Giunge poi dove il mar continuo stride,
     Dove già il terremoto aprì la terra.
     E ’l regno Ausonio, e ’l Siculo divide
     Co’l maligno canal, ch’ivi si serra.
     Indi à man destra il bel paese vide,
     Dove la manna il ciel benigno atterra.
     Lasciando à dietro poi la bella, e vaga
     Costa Partenopea, giunge à la maga.

Passa la prima, e la seconda porta,
     E de la fata illustre à servi chiede
     Fin ch’ in un prato, ov’ella si diporta,
     Giunge, e fa riverente il ciglio, e ’l piede.
     Poi che da Glauco, e da la maga accorta
     Il saluto reciproco si diede,
     Lo Dio marin co’l volto afflitto, e mesto
     Cosi il bisogno suo fe manifesto.

Ben mostra il tuo sublime, e chiaro ingegno,
     Circe, che l’alma tua fra noi discende
     Da quello illustre Dio splendido, e degno,
     Dal quale ogni altro lume il lume prende.
     Da quel, che co’l montar di segno in segno
     Il giorno, e la stagion varia ne rende.
     Ben le tue maraviglie uniche, e sole
     Mostran, che vera sei figlia del Sole.

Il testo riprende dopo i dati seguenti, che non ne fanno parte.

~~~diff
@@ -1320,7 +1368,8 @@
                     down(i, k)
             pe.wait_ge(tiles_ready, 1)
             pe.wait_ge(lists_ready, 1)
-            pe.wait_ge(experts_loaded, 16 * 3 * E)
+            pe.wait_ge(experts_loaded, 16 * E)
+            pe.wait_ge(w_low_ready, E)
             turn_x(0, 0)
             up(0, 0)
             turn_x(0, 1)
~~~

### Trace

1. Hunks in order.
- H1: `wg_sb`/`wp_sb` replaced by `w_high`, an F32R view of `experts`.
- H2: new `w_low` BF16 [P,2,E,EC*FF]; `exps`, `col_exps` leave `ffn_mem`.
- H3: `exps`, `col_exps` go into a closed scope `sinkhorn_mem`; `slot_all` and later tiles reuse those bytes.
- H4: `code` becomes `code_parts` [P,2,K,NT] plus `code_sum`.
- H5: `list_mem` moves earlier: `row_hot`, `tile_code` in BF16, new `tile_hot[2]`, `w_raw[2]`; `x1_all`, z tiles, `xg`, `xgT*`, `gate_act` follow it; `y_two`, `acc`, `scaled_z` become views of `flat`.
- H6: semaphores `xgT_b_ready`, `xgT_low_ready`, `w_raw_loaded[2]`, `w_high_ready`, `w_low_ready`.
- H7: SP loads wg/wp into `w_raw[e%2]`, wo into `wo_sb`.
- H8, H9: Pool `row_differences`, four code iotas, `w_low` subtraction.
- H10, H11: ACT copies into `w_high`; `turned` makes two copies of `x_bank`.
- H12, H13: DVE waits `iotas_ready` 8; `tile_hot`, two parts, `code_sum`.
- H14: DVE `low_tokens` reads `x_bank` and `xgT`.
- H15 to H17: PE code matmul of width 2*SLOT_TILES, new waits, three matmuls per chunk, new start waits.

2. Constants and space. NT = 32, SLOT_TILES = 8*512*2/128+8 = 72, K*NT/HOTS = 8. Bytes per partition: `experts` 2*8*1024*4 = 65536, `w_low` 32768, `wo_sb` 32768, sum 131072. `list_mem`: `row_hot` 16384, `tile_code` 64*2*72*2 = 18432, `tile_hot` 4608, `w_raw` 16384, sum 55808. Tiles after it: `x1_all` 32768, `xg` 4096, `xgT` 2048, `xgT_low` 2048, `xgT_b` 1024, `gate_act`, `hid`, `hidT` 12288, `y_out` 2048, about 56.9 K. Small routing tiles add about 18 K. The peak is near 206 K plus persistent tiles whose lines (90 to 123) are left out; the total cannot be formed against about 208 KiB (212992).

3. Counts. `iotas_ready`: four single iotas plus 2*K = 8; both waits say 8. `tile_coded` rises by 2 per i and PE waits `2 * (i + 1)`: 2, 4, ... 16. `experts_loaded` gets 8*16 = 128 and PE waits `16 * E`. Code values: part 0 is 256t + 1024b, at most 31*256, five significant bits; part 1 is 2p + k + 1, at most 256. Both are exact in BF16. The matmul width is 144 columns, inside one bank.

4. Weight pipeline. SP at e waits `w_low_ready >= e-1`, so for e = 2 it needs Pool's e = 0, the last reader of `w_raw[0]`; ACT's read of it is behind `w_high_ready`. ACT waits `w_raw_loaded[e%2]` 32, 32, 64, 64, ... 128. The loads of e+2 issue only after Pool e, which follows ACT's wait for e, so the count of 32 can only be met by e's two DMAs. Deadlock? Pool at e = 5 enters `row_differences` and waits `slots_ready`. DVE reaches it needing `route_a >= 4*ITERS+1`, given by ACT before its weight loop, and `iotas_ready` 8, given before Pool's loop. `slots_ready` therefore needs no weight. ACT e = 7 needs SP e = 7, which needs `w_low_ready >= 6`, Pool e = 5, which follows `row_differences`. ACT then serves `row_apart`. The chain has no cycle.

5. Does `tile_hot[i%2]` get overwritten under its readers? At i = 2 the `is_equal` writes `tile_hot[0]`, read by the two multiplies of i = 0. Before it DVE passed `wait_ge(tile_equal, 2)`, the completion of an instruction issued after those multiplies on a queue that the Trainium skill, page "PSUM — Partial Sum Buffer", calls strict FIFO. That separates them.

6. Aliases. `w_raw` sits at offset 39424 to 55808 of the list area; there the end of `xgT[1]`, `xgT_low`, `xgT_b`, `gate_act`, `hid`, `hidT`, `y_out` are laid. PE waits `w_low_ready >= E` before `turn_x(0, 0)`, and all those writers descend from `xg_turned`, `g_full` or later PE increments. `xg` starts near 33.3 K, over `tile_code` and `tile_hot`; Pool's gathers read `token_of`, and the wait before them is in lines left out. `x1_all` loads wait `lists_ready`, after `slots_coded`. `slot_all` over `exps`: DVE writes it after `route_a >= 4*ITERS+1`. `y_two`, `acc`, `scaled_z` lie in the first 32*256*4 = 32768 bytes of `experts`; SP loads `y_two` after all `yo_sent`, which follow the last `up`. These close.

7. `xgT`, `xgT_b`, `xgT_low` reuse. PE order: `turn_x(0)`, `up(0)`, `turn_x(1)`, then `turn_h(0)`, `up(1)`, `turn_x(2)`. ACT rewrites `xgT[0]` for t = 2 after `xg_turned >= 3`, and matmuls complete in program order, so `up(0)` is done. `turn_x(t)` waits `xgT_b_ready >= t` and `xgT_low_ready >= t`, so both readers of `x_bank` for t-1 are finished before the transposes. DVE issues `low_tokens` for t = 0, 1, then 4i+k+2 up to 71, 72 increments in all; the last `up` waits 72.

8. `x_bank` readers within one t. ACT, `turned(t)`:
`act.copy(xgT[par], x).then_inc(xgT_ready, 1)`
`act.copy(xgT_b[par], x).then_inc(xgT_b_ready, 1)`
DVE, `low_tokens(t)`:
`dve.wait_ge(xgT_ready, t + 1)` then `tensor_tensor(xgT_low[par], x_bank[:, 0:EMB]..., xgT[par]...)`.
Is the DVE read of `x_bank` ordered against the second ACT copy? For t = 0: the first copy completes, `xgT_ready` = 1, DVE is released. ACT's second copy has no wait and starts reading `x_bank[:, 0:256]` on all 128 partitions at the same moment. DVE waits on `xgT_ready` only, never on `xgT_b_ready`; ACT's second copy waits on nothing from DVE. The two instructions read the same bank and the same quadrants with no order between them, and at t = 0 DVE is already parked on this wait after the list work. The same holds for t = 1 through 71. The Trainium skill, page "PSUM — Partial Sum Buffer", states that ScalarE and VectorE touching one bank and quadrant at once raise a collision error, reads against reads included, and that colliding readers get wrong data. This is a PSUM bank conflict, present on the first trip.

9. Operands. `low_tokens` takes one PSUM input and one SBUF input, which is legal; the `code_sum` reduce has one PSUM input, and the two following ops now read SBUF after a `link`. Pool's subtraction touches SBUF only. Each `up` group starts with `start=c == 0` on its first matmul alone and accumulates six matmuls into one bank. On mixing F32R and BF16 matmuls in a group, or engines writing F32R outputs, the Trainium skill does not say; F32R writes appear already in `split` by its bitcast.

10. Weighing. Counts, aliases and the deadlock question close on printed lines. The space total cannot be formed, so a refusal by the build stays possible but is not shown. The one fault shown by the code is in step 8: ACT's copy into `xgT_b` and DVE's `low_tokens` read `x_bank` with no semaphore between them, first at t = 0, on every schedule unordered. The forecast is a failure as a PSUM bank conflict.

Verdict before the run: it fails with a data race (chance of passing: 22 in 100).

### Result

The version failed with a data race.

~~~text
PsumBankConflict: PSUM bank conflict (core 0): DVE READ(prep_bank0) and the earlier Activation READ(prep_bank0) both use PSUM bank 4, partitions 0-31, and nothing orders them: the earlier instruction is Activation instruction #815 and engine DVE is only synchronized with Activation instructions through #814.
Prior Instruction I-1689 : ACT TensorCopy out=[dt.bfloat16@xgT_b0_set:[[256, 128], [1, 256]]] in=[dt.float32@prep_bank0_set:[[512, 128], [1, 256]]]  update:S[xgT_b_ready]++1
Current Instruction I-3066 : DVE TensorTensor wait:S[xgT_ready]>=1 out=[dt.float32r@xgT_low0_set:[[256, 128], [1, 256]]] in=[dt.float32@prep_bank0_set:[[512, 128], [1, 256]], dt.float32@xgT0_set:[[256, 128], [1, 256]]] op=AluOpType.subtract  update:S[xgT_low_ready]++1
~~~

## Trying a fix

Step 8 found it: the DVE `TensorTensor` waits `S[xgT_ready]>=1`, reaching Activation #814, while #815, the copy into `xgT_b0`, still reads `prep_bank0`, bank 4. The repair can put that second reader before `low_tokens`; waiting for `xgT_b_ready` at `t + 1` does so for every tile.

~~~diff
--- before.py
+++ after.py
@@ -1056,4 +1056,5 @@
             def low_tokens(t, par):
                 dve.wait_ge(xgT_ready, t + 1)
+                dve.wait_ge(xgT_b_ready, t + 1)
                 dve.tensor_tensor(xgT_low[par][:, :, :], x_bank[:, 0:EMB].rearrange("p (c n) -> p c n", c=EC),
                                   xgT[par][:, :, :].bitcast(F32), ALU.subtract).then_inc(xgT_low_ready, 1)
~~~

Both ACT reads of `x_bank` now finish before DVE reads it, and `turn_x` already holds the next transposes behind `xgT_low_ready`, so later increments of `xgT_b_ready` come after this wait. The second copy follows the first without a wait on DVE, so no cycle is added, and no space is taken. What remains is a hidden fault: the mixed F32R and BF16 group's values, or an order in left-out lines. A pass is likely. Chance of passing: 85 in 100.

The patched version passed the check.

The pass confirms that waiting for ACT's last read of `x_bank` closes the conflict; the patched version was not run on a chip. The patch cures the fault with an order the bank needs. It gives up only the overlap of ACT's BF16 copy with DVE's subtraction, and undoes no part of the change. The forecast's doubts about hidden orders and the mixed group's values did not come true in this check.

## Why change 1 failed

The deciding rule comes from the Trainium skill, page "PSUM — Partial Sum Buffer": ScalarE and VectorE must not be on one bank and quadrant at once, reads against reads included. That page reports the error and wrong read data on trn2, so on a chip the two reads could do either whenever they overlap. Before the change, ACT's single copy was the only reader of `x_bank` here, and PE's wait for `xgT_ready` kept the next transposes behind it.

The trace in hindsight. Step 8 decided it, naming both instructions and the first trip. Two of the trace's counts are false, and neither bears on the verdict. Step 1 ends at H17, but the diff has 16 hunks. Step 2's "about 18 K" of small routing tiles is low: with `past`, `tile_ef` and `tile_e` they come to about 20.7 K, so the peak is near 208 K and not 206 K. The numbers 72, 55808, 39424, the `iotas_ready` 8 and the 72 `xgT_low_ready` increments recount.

Tu de le stelle intendi il vario corso,
     E sai quel, che l’incanto, e l’herba vale.
     Però rimedio à te chieggo, e soccorso,
     Che puoi dar solo aita al mio gran male.
     Il tuo prudente, e magico discorso
     Può sanare ogni piaga aspra, e mortale
     Pietà pietà del mio misero core,
     Cui pur dianzi lo stral piagò d’Amore.